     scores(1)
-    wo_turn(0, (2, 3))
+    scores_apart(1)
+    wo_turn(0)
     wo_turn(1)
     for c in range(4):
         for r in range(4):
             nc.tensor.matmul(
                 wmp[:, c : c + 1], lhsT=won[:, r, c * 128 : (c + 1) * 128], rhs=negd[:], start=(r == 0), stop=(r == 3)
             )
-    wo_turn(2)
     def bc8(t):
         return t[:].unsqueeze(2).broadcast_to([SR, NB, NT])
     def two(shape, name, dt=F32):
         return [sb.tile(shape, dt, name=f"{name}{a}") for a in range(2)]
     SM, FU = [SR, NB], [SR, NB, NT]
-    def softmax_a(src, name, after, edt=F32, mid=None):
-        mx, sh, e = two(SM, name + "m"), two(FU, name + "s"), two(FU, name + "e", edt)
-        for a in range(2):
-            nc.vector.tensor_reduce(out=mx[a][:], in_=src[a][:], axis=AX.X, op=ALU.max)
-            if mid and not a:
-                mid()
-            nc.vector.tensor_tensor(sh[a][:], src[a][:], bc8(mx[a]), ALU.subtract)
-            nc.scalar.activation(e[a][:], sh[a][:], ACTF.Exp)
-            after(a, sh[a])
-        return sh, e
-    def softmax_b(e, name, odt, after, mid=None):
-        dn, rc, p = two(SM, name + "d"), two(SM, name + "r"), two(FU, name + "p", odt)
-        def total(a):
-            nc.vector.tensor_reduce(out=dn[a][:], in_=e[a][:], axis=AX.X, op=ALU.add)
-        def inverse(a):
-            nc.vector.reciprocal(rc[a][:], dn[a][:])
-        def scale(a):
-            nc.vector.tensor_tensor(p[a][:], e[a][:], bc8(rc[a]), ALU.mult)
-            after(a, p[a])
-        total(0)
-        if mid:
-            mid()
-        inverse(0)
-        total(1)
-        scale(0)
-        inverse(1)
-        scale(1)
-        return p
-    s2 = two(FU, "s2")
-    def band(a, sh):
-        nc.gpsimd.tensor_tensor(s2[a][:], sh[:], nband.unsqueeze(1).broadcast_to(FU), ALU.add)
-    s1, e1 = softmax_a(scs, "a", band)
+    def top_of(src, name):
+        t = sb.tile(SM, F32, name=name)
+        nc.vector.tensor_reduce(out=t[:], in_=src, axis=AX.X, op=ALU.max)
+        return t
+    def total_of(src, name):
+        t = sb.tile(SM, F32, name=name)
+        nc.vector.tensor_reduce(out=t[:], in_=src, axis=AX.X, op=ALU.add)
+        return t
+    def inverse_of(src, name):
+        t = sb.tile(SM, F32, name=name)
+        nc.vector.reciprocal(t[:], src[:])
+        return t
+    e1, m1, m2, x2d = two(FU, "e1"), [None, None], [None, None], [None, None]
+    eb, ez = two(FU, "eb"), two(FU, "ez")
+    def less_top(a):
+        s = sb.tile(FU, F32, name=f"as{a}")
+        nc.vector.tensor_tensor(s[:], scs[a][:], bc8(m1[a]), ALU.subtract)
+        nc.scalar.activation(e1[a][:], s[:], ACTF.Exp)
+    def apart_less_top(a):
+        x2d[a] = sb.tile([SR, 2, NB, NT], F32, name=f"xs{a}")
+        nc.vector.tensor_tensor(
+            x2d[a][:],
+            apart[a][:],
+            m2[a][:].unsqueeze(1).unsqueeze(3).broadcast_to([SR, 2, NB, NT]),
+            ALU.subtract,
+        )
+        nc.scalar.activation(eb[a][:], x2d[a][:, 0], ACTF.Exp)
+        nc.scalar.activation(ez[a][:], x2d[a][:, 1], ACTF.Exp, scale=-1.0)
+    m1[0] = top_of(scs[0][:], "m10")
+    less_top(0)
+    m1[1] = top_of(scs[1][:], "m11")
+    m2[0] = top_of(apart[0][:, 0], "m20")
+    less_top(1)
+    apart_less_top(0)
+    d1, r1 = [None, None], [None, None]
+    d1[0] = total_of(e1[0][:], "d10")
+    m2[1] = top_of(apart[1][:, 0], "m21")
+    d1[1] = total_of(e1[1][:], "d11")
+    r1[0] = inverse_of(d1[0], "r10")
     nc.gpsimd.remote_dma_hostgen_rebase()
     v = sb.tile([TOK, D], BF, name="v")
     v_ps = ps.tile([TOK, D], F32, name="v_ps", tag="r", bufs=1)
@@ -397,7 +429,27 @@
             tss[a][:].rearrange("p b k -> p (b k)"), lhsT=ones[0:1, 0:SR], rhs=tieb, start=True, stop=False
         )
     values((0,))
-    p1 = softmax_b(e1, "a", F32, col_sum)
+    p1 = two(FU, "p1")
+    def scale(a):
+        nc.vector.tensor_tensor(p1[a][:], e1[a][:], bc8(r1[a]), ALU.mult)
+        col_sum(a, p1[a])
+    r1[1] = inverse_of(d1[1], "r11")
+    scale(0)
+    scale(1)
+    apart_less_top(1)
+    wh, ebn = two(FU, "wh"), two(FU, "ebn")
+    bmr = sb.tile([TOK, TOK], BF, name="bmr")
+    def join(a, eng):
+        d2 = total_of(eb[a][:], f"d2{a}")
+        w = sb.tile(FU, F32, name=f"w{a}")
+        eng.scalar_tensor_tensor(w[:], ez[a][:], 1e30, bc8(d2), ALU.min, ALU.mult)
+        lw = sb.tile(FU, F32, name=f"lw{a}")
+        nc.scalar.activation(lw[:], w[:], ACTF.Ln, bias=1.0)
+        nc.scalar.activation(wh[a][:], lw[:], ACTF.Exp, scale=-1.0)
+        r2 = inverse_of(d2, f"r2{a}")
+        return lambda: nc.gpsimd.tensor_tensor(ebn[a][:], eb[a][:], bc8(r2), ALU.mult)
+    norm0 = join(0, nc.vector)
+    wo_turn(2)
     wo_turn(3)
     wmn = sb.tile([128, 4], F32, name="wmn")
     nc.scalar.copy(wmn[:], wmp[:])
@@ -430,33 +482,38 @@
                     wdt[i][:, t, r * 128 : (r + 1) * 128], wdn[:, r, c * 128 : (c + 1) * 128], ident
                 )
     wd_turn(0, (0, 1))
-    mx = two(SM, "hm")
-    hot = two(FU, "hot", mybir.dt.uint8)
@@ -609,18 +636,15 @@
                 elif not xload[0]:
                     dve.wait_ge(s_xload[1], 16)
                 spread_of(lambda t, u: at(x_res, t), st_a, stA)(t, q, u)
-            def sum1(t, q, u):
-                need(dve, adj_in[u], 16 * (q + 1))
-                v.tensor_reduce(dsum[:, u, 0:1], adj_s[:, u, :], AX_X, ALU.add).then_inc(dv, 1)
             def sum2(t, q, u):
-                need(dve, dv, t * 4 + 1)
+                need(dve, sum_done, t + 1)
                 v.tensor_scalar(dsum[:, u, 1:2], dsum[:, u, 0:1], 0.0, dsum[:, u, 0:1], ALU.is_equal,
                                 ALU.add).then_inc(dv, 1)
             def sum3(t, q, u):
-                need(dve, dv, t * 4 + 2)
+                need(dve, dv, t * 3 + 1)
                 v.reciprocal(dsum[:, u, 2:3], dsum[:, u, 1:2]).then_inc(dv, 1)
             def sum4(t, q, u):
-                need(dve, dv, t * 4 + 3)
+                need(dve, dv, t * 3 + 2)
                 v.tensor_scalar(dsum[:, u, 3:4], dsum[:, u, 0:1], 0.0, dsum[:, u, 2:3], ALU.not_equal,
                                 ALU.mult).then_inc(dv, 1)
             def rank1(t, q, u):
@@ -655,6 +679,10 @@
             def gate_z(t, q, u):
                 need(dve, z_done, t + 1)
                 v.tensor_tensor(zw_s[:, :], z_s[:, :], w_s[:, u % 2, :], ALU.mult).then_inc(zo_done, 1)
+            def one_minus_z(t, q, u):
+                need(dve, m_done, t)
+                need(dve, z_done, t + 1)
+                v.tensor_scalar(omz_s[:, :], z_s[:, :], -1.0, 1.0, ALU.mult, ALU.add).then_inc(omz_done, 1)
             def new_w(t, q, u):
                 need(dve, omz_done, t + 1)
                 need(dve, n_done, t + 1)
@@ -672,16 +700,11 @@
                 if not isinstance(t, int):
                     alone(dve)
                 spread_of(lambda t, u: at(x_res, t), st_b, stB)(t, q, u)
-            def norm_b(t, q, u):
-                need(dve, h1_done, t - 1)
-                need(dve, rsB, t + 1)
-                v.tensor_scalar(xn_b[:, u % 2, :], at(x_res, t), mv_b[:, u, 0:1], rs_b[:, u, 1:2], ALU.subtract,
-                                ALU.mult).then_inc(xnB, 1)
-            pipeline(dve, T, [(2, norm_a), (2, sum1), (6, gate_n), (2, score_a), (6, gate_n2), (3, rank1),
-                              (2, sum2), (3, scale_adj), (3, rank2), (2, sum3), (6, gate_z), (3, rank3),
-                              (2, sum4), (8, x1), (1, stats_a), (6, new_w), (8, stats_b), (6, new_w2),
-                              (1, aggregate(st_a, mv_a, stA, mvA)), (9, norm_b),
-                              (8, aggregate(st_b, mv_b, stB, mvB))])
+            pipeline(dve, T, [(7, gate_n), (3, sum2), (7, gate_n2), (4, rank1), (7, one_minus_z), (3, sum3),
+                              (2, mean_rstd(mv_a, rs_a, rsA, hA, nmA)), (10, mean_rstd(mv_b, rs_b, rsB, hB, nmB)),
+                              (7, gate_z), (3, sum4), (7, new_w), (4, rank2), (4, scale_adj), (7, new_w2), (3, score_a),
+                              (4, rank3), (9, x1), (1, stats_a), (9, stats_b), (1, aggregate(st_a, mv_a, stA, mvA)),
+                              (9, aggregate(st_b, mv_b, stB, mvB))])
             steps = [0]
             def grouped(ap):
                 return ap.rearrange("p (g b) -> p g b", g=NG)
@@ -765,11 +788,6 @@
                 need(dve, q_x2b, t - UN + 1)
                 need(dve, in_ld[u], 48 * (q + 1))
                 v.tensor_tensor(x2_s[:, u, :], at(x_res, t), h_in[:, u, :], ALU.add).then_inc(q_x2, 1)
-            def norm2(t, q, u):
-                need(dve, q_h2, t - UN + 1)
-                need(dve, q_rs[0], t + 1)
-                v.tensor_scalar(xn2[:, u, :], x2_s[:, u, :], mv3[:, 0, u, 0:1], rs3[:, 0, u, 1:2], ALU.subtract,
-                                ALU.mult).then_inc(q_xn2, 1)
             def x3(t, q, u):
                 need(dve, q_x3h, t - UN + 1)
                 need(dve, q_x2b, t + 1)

□ □ □ □ □ □ □

Task description: Copy every line from the records above that contains the word "aggregate".

Task solution:
-                              (1, aggregate(st_a, mv_a, stA, mvA)), (9, norm_b),
-                              (8, aggregate(st_b, mv_b, stB, mvB))])
+                              (4, rank3), (9, x1), (1, stats_a), (9, stats_b), (1, aggregate(st_a, mv_a, stA, mvA)),
+                              (9, aggregate(st_b, mv_b, stB, mvB))])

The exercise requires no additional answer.